There is no transparent procedure for the award of contracts in the NDDC, there is no verifiable means of monitoring the projects to ensure execution and even when projects are ‘delivered’, there is no correlation between what was awarded and what has been executed, in terms of quality and specification. It is unthinkable that the NDDC has been in existence since 2000 and yet, there is no major project that is recorded against its name as tangible and durable. Let me give an instance. The people of Ilaje Local Government of Ondo State have for many years been battling sea incursion which has wiped away many of their communities.
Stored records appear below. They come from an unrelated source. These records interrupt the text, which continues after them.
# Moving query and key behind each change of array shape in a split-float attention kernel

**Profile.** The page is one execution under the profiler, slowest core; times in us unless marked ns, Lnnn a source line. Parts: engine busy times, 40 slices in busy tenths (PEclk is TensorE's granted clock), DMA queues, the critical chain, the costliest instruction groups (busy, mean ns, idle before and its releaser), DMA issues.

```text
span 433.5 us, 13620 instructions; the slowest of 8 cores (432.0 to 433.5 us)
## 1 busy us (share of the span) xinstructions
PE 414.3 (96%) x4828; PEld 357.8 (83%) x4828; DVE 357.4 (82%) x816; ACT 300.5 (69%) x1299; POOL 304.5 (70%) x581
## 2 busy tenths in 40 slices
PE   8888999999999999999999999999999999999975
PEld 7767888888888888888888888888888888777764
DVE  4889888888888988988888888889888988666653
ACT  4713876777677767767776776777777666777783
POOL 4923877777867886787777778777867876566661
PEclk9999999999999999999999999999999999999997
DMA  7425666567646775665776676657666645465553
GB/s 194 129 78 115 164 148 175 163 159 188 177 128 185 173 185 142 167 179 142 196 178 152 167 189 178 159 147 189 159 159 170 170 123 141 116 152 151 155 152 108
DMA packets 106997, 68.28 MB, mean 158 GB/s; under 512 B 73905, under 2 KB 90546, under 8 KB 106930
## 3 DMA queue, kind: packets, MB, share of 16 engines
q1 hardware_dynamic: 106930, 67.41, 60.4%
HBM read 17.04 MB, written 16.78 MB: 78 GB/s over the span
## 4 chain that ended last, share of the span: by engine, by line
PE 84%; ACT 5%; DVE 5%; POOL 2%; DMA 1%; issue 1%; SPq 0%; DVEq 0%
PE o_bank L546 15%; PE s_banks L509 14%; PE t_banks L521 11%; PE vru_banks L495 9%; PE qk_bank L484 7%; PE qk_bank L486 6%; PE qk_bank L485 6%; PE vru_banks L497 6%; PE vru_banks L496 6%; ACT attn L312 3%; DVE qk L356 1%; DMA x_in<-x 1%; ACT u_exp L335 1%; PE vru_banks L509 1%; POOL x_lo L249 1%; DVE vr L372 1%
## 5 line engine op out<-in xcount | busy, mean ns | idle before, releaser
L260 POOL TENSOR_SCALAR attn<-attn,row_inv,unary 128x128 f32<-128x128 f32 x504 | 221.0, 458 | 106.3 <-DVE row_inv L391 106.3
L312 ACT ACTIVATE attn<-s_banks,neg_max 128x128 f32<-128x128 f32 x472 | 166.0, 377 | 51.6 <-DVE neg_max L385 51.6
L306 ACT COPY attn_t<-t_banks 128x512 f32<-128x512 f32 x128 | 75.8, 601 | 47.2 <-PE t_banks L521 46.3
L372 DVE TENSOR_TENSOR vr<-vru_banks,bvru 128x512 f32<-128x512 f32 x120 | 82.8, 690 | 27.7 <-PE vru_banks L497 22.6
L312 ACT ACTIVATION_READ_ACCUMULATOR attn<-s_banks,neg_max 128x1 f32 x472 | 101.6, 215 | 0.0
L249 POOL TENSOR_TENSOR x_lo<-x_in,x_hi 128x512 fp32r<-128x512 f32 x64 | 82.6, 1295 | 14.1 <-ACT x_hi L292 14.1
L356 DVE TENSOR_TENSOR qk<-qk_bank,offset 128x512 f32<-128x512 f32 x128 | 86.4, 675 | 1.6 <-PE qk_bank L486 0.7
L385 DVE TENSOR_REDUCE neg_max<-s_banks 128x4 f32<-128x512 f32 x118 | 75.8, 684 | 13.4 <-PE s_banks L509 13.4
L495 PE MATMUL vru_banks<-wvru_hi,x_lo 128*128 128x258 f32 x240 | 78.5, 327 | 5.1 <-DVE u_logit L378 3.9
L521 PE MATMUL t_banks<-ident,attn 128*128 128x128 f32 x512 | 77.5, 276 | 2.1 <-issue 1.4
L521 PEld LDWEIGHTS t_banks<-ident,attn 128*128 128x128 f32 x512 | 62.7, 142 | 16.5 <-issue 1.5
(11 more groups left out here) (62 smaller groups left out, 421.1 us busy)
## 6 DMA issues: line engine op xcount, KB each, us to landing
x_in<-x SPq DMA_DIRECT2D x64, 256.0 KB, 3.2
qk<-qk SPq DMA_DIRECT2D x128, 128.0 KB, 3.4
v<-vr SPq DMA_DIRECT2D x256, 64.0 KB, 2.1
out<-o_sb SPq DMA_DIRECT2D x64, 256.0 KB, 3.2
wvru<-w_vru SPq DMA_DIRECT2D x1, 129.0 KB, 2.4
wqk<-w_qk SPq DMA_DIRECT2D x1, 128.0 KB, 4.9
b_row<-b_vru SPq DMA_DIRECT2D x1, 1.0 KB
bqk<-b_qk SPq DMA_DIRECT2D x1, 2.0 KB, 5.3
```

A few years ago, NDDC claimed to have award a shoreline protection contract for over four billion naira. Though the contractor was said to have been mobilised for the project, it never moved to the site and nothing has been done till date. It makes mockery of the whole resource control campaigns if at the end of the day, the outcome thereof will be to turn greedy individuals into emergency millionaires. Lagos State was similarly faced the same challenge, but its leaders rose up to face it and they succeeded in pushing the ocean back and even confronted it with a new Eko Atlantic City. How can the Niger Delta people be so short-sighted, to be devouring their own seeds? By year 2020, the NDDC will be marking twenty wasted years of perfidy, failure, incompetence, stealing and shameless corruption and yet, the people are busy filing cases in court to scramble for executive positions in the Board, without as much lifting a finger, to hold accountable, an agency that has become their albatross. It is sad.
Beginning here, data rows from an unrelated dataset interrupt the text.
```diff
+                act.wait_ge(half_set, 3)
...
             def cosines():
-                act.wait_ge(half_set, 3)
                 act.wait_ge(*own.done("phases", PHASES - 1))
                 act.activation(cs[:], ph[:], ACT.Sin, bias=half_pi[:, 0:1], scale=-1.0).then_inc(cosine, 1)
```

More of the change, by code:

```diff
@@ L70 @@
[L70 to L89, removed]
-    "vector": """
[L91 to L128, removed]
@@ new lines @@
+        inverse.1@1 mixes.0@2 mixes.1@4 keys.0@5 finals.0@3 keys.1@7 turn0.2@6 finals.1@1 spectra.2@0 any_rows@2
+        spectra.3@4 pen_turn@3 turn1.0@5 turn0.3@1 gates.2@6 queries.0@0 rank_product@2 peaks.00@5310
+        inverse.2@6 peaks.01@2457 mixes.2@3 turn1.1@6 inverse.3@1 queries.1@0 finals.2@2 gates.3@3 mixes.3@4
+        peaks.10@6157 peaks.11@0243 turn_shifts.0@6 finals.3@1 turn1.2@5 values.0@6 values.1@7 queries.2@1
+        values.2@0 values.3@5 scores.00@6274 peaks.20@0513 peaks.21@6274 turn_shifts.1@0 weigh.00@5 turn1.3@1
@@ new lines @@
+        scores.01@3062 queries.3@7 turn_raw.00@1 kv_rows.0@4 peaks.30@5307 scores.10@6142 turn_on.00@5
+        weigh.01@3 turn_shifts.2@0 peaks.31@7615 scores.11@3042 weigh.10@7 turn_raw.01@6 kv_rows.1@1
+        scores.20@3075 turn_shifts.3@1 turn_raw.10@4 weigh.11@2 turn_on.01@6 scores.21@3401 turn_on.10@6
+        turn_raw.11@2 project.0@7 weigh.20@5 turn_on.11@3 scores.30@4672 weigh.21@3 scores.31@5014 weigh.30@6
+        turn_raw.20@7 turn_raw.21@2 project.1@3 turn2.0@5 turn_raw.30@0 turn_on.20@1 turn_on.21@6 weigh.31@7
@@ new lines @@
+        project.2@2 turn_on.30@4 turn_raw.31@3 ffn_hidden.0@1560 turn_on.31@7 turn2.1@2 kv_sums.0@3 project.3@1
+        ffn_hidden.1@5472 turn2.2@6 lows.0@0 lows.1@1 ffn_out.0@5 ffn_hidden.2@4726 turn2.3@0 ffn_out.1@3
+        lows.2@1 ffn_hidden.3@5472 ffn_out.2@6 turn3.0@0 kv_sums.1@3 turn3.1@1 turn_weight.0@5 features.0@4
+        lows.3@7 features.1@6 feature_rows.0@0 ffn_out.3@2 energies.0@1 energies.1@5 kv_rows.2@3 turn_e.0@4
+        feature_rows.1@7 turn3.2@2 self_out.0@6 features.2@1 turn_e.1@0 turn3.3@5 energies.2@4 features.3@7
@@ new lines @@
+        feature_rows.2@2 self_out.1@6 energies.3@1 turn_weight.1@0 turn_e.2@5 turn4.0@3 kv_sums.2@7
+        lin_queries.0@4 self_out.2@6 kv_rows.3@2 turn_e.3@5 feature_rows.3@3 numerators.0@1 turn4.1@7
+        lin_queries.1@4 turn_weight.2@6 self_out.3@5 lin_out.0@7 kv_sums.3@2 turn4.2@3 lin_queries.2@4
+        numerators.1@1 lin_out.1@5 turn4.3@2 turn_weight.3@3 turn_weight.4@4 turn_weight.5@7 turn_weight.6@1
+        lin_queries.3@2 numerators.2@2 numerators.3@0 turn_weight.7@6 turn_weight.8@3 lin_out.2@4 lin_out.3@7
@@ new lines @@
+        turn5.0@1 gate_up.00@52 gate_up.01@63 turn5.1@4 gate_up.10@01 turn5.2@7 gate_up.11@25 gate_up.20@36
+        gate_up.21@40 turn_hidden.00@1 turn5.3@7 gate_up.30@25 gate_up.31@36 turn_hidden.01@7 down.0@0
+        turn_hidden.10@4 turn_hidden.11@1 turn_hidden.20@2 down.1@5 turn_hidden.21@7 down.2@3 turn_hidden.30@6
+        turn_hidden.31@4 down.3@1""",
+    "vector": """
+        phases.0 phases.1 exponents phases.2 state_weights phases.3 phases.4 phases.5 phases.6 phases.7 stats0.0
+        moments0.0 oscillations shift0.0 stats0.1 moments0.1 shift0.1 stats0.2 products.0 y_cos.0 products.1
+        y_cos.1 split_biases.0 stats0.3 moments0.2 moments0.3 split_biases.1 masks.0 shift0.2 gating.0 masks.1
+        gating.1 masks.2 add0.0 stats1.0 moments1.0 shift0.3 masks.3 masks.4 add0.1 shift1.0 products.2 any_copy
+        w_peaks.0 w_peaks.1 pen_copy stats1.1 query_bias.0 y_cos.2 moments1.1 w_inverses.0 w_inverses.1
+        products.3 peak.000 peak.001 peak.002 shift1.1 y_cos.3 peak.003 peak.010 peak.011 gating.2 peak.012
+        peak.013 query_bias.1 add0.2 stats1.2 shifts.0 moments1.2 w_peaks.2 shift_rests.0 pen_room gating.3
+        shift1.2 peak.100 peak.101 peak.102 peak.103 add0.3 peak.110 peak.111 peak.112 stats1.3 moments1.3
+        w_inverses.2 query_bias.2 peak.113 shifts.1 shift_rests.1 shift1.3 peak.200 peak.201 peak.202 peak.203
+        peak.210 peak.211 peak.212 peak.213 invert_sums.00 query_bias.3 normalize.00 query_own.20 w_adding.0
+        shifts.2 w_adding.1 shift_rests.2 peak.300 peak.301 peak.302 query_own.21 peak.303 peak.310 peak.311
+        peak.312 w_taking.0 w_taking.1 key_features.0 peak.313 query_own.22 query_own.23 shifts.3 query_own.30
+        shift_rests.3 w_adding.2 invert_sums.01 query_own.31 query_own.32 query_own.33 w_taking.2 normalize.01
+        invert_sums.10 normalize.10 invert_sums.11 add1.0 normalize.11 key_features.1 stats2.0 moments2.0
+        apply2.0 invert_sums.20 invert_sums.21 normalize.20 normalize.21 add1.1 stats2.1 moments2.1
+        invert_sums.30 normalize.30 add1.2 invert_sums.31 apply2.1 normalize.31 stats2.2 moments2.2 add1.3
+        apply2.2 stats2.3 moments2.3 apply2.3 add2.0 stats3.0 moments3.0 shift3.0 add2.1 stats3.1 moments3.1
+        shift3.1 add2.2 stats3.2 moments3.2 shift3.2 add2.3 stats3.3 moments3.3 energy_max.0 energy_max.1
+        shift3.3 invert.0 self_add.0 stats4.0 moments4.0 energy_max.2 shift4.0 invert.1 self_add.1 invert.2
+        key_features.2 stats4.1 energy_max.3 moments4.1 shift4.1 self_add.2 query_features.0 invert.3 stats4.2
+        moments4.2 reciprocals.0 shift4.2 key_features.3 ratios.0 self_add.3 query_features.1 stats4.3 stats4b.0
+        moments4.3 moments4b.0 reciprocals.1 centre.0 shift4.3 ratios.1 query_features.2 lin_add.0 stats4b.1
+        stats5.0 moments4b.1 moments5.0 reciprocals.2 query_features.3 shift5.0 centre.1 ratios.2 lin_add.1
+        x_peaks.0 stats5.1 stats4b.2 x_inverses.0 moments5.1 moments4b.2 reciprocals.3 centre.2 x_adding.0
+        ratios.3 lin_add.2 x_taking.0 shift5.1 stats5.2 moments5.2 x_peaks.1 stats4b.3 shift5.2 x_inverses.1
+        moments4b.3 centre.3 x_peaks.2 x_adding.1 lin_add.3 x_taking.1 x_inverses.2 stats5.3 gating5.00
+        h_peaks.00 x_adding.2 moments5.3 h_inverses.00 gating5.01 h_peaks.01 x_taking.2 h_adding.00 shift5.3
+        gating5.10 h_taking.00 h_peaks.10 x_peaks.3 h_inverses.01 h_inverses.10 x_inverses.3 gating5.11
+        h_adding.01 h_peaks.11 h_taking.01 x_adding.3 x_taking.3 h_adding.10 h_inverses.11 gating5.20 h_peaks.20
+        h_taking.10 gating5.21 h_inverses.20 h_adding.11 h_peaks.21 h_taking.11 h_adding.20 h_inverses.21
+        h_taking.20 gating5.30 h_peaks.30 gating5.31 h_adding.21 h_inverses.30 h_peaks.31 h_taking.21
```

I urge the President, in demonstration of his transparency and probity, to immediately dissolve the illegal Interim Committee and to constitute a proper, lawful and authentic Board for the NDDC, after due consultations with the leaders and people of the Niger Delta. Enough of political arrangements of one-man business, to run the affairs of nine oil-producing states.
•Ebun-Olu Adegboruwa, SAN, writes from Lekki Lagos.